Given that Wall Street has turned the myths of Sherwood Forest upside down, the timing was perfect over the weekend for the seventh biennial meeting of the International Association for Robin Hood Studies at the University of Rochester.

The current Sheriff of Nottingham, Leon Unczur, who has cycled across the United States and in 2006 celebrated his civil union with his partner, Jonathan, was there for a live interview via Skype. Friday night featured a long-lost 1912 silent film, with actors gamboling through the New Jersey Palisades in the oldest surviving of perhaps 80 English-language Robin Hood movies and television productions. Saturday night featured what was billed as the 21st-century premiere of a new 35-millimeter tinted print of the landmark 1922 Douglas Fairbanks version, which was the first film with a million-dollar budget.
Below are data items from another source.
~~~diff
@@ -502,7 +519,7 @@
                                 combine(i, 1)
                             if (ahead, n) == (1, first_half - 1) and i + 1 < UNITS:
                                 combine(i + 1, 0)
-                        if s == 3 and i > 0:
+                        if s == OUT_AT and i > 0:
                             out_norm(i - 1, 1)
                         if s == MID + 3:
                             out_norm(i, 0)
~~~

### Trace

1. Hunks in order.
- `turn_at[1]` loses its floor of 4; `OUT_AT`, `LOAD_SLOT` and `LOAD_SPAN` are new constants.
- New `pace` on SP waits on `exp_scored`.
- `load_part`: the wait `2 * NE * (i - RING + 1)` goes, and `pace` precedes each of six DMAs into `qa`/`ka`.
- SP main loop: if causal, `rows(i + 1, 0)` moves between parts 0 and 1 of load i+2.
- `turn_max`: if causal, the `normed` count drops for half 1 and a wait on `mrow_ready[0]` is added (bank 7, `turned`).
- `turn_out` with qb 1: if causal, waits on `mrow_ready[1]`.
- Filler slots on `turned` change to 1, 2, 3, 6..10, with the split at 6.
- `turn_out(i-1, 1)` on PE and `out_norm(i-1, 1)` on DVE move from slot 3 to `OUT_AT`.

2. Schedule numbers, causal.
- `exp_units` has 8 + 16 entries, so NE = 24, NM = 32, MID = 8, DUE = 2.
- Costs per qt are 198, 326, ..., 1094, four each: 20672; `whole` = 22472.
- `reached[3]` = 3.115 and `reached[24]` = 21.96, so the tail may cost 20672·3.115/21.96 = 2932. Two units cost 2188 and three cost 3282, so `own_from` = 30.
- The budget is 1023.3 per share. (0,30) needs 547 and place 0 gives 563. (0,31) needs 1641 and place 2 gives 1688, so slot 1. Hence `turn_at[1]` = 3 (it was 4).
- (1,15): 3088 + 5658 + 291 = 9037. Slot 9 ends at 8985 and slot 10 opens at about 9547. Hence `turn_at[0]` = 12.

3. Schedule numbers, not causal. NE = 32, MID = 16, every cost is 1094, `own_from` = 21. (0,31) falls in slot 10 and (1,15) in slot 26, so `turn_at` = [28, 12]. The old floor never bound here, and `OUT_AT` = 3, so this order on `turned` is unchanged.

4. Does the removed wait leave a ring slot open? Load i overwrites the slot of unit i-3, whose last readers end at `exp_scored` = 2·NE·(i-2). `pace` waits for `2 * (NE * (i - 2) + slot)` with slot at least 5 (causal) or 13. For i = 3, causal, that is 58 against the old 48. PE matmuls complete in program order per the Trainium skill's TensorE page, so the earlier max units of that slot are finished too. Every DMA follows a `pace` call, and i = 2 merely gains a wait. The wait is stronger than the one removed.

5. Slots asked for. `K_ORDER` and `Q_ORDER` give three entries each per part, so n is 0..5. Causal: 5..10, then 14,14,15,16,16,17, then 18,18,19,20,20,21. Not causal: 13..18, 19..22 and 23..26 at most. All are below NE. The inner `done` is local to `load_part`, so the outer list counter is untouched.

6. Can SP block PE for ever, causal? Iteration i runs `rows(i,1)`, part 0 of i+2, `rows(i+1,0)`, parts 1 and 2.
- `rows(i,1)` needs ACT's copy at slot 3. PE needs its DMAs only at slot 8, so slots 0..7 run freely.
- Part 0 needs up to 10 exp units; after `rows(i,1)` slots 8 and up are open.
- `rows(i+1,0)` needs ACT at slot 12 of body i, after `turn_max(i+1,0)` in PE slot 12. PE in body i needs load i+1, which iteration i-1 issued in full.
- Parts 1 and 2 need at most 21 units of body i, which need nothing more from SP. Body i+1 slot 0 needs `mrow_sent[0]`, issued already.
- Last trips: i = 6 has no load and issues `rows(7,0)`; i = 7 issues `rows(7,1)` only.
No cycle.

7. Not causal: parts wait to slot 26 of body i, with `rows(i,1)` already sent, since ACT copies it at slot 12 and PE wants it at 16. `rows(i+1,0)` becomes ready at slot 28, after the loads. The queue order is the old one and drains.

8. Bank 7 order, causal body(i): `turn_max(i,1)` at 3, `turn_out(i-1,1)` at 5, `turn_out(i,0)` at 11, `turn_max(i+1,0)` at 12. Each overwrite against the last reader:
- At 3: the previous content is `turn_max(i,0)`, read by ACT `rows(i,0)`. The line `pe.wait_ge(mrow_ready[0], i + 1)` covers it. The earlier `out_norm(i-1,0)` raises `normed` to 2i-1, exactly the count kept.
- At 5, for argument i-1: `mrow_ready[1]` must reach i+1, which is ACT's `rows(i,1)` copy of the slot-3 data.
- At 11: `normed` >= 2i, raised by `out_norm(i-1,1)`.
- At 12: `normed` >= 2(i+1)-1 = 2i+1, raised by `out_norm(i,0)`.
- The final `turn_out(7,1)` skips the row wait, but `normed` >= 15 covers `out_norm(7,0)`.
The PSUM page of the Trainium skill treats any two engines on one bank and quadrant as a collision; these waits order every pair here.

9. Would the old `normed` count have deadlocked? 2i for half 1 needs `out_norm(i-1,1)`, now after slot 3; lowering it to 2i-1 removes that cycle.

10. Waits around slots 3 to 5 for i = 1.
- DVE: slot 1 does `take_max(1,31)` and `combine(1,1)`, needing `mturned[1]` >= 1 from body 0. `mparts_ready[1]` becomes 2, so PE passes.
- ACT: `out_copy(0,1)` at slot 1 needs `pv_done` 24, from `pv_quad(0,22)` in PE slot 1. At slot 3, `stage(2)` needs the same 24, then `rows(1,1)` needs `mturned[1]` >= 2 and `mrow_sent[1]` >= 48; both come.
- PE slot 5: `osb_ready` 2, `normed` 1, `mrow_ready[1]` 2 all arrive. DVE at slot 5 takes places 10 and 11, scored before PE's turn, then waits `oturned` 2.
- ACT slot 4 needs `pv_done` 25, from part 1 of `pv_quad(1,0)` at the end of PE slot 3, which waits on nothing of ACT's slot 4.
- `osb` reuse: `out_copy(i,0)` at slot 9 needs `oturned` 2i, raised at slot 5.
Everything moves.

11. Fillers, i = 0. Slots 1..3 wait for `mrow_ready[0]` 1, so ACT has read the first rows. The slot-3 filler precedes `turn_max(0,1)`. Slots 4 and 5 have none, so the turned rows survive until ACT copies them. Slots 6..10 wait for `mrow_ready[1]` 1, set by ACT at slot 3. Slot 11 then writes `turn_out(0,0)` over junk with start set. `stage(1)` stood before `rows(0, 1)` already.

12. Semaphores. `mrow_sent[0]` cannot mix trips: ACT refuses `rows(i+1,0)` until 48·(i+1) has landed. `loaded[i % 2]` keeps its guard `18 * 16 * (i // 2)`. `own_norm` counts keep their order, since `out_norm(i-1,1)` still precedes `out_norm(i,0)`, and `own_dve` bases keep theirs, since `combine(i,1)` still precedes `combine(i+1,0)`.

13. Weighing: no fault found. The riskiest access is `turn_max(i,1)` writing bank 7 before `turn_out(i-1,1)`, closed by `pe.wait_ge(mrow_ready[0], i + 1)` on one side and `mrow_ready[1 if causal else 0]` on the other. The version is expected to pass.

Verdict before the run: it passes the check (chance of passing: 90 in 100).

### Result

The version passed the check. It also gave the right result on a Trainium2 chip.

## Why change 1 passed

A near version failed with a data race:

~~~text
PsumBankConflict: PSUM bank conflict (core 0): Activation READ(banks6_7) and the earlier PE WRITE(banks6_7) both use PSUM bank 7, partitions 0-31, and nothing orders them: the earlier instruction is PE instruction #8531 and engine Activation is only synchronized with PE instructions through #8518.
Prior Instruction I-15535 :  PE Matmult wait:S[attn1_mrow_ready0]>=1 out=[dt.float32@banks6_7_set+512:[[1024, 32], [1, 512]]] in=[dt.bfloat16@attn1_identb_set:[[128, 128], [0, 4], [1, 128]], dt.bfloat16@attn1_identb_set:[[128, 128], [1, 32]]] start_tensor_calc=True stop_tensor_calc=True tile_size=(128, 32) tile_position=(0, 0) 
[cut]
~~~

Some of the research papers were a tad academic (“The Slavic Robin Hood: Juraj Janosik”). But reflecting the conference theme, “Robin Hood: Media Creature,” most of it was amazingly contemporary for a guy who may never have existed but has been around for more than 700 years nonetheless. Topics included: “African-American Traditions and the Robin Hood Ballads,” “Robin Hood for the PlayStation Generation, or Every Age Gets the Robin Hood It Deserves,” and, lest we forget Joe the Plumber, Marcus A. J. Smith’s “Robin Hood and the 2008 Presidential Election.”